== Segment start ==

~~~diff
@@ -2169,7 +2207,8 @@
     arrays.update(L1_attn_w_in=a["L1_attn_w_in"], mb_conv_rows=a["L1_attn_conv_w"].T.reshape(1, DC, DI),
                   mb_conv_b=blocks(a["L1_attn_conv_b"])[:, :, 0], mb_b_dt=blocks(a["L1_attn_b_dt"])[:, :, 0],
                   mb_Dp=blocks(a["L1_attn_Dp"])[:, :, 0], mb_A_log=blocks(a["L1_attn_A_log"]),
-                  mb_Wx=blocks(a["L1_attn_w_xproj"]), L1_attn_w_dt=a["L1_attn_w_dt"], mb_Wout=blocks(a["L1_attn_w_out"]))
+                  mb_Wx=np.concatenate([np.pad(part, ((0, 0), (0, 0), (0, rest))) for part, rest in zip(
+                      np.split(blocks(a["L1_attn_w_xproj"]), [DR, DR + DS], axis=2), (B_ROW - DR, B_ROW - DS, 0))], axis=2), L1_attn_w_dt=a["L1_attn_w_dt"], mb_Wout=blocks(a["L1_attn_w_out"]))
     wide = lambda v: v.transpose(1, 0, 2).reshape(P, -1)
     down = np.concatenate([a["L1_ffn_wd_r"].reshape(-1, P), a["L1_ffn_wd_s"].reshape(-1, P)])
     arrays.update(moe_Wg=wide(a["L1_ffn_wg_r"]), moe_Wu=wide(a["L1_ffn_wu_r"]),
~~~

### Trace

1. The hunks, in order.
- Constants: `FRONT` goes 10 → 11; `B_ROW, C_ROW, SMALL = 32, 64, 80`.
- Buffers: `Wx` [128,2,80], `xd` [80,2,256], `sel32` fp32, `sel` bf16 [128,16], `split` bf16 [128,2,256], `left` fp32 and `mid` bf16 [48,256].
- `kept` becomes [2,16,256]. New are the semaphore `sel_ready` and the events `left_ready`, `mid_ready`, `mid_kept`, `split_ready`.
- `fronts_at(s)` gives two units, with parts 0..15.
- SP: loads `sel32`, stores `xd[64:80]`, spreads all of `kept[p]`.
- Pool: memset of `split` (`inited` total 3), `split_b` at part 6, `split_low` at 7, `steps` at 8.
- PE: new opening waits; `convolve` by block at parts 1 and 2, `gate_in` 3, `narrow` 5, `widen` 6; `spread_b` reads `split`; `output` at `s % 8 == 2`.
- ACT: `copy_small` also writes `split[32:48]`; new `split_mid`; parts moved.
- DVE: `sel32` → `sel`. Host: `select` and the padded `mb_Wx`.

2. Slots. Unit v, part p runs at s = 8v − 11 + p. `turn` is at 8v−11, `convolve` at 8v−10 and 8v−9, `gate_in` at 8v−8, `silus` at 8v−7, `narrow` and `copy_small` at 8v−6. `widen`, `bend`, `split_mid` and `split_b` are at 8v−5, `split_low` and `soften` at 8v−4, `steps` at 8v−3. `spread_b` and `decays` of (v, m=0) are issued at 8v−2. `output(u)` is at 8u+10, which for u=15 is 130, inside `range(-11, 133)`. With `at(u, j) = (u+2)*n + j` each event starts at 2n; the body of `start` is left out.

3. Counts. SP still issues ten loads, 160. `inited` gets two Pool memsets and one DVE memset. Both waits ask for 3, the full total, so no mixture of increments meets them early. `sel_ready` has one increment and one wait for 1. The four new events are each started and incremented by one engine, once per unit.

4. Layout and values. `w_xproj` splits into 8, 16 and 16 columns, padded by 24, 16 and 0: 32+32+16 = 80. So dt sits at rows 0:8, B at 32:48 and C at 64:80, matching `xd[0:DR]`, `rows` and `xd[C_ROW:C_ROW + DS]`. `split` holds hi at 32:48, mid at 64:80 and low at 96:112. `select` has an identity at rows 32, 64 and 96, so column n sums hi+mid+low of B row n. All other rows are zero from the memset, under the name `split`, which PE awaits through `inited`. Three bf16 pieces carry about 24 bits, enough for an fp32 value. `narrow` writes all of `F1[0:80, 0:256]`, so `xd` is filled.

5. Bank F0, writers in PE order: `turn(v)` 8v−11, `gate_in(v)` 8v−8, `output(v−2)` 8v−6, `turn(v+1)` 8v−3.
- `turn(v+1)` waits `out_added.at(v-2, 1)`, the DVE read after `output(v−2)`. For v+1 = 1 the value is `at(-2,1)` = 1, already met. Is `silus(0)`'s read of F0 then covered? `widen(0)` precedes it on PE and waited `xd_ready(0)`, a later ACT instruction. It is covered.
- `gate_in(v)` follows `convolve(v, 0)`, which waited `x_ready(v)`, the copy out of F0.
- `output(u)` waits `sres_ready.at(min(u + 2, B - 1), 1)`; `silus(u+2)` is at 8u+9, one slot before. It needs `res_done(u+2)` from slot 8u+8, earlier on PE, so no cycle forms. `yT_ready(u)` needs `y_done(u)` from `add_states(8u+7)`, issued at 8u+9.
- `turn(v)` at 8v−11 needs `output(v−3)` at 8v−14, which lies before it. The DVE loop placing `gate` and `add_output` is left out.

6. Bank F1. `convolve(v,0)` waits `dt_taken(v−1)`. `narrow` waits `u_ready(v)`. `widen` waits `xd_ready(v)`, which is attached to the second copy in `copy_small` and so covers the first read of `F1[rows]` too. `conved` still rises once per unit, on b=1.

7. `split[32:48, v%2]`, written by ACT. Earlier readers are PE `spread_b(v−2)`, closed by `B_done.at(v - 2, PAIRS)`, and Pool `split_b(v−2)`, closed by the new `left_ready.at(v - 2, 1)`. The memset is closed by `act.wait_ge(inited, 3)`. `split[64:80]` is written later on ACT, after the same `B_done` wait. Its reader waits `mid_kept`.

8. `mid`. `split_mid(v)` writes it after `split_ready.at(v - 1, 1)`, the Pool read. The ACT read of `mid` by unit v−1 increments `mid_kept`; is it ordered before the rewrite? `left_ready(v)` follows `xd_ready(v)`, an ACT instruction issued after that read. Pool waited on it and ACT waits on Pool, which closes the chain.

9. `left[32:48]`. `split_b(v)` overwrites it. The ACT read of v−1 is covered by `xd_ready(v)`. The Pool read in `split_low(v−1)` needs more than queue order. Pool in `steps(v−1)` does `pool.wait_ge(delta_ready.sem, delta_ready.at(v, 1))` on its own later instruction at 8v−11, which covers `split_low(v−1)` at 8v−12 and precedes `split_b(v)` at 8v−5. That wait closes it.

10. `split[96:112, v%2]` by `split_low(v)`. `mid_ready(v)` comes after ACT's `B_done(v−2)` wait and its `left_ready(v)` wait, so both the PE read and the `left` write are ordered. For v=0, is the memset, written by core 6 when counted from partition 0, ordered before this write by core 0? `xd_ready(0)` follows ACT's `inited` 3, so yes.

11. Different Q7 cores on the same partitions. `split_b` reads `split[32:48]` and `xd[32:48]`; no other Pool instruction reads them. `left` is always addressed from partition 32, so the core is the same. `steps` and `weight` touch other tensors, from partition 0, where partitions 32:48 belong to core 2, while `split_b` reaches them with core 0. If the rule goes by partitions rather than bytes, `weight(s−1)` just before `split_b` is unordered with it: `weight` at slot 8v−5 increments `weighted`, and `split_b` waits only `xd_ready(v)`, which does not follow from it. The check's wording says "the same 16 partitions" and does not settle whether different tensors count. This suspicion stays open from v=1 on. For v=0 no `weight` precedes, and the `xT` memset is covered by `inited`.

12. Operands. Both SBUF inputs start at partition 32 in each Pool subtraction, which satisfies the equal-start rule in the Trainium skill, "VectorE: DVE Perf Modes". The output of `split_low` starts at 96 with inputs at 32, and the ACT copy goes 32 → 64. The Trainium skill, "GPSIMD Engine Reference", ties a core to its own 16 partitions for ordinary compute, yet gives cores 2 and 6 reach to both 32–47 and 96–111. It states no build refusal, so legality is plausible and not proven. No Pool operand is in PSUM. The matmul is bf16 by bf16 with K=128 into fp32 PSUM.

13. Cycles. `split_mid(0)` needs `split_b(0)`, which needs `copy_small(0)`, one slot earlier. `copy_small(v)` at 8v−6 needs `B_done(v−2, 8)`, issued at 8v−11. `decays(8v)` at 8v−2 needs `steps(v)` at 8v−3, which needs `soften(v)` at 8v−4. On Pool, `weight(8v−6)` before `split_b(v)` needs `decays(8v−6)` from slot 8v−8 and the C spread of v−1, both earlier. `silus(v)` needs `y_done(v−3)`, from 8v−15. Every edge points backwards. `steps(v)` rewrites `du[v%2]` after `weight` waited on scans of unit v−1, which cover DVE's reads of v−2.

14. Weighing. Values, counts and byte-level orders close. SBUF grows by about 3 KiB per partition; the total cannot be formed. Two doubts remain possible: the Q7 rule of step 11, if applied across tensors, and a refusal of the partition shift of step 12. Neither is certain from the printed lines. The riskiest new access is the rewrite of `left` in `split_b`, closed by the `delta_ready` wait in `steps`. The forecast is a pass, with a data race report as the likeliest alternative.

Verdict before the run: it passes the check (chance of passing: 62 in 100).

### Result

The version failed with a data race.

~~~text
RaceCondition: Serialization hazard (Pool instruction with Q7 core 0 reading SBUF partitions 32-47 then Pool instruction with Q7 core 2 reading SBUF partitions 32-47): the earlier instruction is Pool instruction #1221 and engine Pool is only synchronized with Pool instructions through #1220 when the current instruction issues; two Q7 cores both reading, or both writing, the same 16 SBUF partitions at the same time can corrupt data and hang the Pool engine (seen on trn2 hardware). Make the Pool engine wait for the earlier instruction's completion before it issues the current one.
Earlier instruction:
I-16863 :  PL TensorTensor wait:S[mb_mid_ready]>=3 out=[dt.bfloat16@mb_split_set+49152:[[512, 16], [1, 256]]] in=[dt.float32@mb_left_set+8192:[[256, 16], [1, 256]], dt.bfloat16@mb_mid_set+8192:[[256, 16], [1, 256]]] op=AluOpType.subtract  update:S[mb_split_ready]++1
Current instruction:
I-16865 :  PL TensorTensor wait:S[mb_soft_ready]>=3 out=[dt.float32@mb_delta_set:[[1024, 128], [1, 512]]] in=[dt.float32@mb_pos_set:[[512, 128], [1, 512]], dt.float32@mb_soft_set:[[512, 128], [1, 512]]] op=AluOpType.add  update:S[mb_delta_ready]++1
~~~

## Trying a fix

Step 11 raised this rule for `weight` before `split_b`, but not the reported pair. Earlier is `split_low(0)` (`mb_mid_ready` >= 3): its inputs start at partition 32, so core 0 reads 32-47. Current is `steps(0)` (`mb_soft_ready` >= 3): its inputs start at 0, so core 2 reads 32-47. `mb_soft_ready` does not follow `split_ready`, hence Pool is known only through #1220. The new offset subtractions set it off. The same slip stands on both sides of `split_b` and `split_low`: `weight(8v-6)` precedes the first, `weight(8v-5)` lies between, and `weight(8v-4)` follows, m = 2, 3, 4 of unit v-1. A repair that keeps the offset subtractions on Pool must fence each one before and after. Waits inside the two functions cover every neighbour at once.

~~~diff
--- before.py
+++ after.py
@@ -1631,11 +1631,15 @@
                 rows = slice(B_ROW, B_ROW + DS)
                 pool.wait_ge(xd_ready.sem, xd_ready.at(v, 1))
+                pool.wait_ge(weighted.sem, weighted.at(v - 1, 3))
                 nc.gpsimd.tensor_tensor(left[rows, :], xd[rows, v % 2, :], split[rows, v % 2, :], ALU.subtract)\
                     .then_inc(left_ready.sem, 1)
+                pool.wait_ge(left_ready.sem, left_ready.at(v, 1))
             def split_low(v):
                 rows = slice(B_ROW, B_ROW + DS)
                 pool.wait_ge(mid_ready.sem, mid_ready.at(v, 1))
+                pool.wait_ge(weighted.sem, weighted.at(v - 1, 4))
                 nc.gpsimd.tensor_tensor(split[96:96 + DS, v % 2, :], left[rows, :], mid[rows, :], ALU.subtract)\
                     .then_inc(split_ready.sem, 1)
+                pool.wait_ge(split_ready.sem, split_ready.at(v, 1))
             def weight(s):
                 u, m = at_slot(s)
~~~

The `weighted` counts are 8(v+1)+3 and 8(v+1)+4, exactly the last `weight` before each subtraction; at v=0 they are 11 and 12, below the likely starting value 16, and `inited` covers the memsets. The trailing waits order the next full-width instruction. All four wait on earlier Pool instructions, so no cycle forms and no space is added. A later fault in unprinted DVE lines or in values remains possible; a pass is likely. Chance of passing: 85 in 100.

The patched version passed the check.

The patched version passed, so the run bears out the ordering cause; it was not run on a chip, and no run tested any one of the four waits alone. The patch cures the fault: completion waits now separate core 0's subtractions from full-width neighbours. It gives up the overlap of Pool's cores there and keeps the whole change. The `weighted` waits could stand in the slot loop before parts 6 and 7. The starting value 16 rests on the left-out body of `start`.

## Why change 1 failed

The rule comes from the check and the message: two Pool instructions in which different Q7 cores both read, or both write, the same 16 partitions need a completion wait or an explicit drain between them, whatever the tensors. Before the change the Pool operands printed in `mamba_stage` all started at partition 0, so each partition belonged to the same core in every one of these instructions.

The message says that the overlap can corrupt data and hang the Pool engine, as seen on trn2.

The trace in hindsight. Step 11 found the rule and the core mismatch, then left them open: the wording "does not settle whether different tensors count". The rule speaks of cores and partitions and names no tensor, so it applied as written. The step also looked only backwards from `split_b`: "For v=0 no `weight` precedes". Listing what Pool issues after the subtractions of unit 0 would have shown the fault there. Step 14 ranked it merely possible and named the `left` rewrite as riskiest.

== Segment end ==

What the exercise asks: In the material above, transcribe exactly the lines beginning at the one with "issued at 8u+9." and ending at the one with "closes the chain.", both included.

Answer section:
- `output(u)` waits `sres_ready.at(min(u + 2, B - 1), 1)`; `silus(u+2)` is at 8u+9, one slot before. It needs `res_done(u+2)` from slot 8u+8, earlier on PE, so no cycle forms. `yT_ready(u)` needs `y_done(u)` from `add_states(8u+7)`, issued at 8u+9.
- `turn(v)` at 8v−11 needs `output(v−3)` at 8v−14, which lies before it. The DVE loop placing `gate` and `add_output` is left out.

6. Bank F1. `convolve(v,0)` waits `dt_taken(v−1)`. `narrow` waits `u_ready(v)`. `widen` waits `xd_ready(v)`, which is attached to the second copy in `copy_small` and so covers the first read of `F1[rows]` too. `conved` still rises once per unit, on b=1.

7. `split[32:48, v%2]`, written by ACT. Earlier readers are PE `spread_b(v−2)`, closed by `B_done.at(v - 2, PAIRS)`, and Pool `split_b(v−2)`, closed by the new `left_ready.at(v - 2, 1)`. The memset is closed by `act.wait_ge(inited, 3)`. `split[64:80]` is written later on ACT, after the same `B_done` wait. Its reader waits `mid_kept`.

8. `mid`. `split_mid(v)` writes it after `split_ready.at(v - 1, 1)`, the Pool read. The ACT read of `mid` by unit v−1 increments `mid_kept`; is it ordered before the rewrite? `left_ready(v)` follows `xd_ready(v)`, an ACT instruction issued after that read. Pool waited on it and ACT waits on Pool, which closes the chain.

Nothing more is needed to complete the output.